II. Christians should pay attention to the nature of primordial matter.
There is another thing I’d like us to see tonight and you’ll see it in verse 2. I want you to look at the way God moves His original creation from disorganization to organization. Look at what the nature of primordial matter, that first matter that God brought into being, look what it looks like here in the first stage of creation. Read verse 2: “The earth was formless and void and darkness was over the surface of the deep; and the Spirit of God was moving on the surface of the water.” Here in verse 2 we see the chaos of the first matter, and God’s gradual beginning of forming it into the creation that we now know. Derek Kidner says, “The somber terms of verse 2 throw into relief the mounting glory of the seven days; and if God alone brings form out of formlessness, He alone sustains it.”
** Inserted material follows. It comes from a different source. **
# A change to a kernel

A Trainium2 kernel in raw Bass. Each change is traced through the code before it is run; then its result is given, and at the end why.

I want you to notice three characteristics of the original creation for you there in verse 2. The original creation is formless. It is void or empty. And it is dark. Look at these words: “The earth was formless and void and darkness was over the surface of the deep.” All the seminarians here are remembering now from John Currid’s class the wonderful alliteration here. What was the original creation like? It was tohu wavohu bohu That’s exactly how it reads. It was formless and it was empty. That’s what the original creation was like. And furthermore it was hasek. It was dark. Those three characteristics – formless, empty and dark are the nature of this first matter that God has brought into being. It is without form. It’s a trapless waste. It’s empty, its chaotic, it’s void, it’s barren, it’s vacuous, it’s dark, it’s obscure.
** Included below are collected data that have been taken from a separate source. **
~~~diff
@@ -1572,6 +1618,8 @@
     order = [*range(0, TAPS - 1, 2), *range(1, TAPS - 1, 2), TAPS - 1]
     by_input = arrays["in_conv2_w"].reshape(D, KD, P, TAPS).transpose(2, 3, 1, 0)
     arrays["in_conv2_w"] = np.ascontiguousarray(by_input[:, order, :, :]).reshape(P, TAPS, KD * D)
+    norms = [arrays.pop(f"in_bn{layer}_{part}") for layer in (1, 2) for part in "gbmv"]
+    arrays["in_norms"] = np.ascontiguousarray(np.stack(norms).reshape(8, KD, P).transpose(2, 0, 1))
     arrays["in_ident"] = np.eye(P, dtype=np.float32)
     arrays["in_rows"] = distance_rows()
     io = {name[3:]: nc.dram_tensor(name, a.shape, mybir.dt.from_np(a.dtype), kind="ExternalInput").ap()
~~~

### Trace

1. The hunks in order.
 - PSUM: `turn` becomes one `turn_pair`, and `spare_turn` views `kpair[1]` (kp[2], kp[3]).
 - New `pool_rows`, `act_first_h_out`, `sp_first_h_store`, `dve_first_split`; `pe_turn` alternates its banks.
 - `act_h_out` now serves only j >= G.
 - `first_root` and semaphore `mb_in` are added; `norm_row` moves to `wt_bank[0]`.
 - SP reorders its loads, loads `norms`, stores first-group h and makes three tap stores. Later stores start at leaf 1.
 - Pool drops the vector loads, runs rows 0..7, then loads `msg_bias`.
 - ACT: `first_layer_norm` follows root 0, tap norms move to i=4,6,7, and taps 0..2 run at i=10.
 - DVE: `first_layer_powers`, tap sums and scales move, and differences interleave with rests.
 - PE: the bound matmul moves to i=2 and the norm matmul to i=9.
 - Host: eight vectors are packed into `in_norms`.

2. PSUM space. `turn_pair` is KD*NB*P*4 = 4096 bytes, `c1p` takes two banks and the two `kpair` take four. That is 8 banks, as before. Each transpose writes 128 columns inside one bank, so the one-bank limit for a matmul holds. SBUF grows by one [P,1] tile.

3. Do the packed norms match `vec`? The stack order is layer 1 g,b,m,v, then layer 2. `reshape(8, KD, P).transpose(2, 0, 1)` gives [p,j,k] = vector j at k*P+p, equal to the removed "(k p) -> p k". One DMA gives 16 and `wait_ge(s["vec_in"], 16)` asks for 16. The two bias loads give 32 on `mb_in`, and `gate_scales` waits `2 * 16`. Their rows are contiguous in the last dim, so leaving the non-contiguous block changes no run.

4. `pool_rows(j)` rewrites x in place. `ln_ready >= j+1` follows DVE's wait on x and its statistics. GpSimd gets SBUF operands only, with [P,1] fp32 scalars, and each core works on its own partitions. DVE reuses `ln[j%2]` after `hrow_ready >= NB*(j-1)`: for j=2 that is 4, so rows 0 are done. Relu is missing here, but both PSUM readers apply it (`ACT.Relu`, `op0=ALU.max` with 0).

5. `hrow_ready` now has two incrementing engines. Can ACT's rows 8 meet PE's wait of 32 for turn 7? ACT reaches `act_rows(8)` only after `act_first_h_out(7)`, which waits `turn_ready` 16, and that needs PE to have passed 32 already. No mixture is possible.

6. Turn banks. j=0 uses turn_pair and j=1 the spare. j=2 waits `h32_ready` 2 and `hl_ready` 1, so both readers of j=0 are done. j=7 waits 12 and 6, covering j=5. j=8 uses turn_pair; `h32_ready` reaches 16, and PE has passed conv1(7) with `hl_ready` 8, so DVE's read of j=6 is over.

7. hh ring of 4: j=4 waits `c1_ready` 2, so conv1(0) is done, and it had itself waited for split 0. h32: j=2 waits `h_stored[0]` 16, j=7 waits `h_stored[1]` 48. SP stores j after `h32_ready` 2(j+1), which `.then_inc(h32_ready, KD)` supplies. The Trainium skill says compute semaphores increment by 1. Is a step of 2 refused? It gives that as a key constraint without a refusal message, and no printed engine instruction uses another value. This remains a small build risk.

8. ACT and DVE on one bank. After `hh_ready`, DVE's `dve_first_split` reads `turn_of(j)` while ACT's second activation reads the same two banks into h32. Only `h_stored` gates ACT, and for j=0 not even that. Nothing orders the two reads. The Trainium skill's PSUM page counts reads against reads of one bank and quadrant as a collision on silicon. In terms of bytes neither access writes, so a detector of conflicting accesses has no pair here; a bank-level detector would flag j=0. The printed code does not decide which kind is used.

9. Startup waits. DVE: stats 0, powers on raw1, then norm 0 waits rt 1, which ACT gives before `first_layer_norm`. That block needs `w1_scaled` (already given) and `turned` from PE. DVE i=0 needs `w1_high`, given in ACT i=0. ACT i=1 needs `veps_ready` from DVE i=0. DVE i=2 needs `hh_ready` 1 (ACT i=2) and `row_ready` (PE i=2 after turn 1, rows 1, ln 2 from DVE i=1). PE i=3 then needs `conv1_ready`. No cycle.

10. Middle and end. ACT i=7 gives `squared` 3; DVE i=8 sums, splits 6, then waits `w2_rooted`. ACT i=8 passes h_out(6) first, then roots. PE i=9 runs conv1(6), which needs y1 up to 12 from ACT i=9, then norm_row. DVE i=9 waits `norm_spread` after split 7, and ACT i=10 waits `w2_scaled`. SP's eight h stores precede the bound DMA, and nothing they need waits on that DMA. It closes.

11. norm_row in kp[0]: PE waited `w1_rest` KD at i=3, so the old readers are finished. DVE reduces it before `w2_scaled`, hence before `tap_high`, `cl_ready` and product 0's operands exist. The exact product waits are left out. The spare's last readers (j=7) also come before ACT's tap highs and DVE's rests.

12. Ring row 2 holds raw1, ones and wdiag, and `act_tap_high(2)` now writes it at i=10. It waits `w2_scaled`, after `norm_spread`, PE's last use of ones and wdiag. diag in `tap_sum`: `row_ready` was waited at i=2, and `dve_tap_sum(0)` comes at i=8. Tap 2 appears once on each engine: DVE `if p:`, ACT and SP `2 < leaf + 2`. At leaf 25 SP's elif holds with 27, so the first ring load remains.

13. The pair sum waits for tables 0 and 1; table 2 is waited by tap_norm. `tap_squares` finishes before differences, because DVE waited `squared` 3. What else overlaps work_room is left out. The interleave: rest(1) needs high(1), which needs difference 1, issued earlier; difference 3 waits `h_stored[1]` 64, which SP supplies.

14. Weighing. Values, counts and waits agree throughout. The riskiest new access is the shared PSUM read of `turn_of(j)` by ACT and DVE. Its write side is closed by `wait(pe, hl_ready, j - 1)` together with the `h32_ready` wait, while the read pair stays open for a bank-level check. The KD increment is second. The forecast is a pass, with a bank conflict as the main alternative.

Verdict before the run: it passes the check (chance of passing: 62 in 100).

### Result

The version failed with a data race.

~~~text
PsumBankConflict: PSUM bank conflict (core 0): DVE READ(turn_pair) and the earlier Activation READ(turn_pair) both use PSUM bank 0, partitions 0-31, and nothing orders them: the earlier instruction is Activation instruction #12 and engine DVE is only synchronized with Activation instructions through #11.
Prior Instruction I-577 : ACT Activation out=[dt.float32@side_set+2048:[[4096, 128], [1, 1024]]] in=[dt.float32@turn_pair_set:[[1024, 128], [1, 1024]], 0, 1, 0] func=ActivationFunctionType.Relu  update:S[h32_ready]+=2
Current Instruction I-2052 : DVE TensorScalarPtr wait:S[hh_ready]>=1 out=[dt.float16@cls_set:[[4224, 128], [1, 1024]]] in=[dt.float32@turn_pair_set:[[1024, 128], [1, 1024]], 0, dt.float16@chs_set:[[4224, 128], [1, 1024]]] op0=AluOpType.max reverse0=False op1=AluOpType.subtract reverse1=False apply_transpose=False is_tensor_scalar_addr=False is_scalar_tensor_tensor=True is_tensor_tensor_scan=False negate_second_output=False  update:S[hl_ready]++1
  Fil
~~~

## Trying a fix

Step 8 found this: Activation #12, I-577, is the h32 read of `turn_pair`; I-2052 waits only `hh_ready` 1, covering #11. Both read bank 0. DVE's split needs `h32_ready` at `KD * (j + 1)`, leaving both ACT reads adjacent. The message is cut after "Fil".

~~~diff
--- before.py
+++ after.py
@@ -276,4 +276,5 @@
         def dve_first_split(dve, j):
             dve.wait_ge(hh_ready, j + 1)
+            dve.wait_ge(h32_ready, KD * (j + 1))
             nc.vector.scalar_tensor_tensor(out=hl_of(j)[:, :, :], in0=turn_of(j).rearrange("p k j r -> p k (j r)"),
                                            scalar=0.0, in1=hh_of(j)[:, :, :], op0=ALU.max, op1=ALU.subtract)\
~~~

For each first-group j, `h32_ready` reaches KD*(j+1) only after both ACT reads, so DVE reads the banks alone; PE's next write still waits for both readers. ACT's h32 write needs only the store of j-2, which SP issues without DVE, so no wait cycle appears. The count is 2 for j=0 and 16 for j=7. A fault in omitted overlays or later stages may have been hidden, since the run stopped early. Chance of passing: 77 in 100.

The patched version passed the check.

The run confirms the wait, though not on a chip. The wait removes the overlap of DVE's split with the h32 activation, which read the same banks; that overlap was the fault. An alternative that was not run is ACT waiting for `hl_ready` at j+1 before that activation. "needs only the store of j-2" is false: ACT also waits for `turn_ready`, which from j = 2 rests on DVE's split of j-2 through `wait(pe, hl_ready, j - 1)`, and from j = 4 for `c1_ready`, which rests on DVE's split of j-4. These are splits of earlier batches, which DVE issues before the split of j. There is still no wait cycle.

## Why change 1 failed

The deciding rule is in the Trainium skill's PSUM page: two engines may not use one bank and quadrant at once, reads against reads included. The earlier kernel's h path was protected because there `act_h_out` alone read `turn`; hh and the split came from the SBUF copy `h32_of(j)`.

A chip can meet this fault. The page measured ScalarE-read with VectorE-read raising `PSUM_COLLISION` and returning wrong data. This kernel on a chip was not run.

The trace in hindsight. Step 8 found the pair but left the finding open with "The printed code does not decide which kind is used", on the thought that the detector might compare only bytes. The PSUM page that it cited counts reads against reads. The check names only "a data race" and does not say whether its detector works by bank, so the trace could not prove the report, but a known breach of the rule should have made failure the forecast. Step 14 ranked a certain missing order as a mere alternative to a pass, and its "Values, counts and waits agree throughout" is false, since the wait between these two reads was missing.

And it’s very interesting that in visions of judgment in the Bible, judgment comes when God returns the current order to a state of chaos, emptiness and darkness. Let me just give you two examples. Turn with me in the Bible to Jeremiah 4. Jeremiah is talking about the evil of Israel and what God does in response to that evil. In Jeremiah 4, verses 22 and 23, listen to what he says about the way Israel is acting and listen to what he says about what God is going to do about it in His judgment.: “For My people are foolish,” Jeremiah 4:22. “For my people are foolish, they know Me not. They are stupid children and they have no understanding. They are shrewd to do evil, but to do good they do not know. I looked on the earth, and behold, it was formless and void; and to the heavens, and they had no light.” What is God’s judgment against wickedness? A return to a created order that does not evidently bear the stamp of His image. Formlessness, emptiness, darkness.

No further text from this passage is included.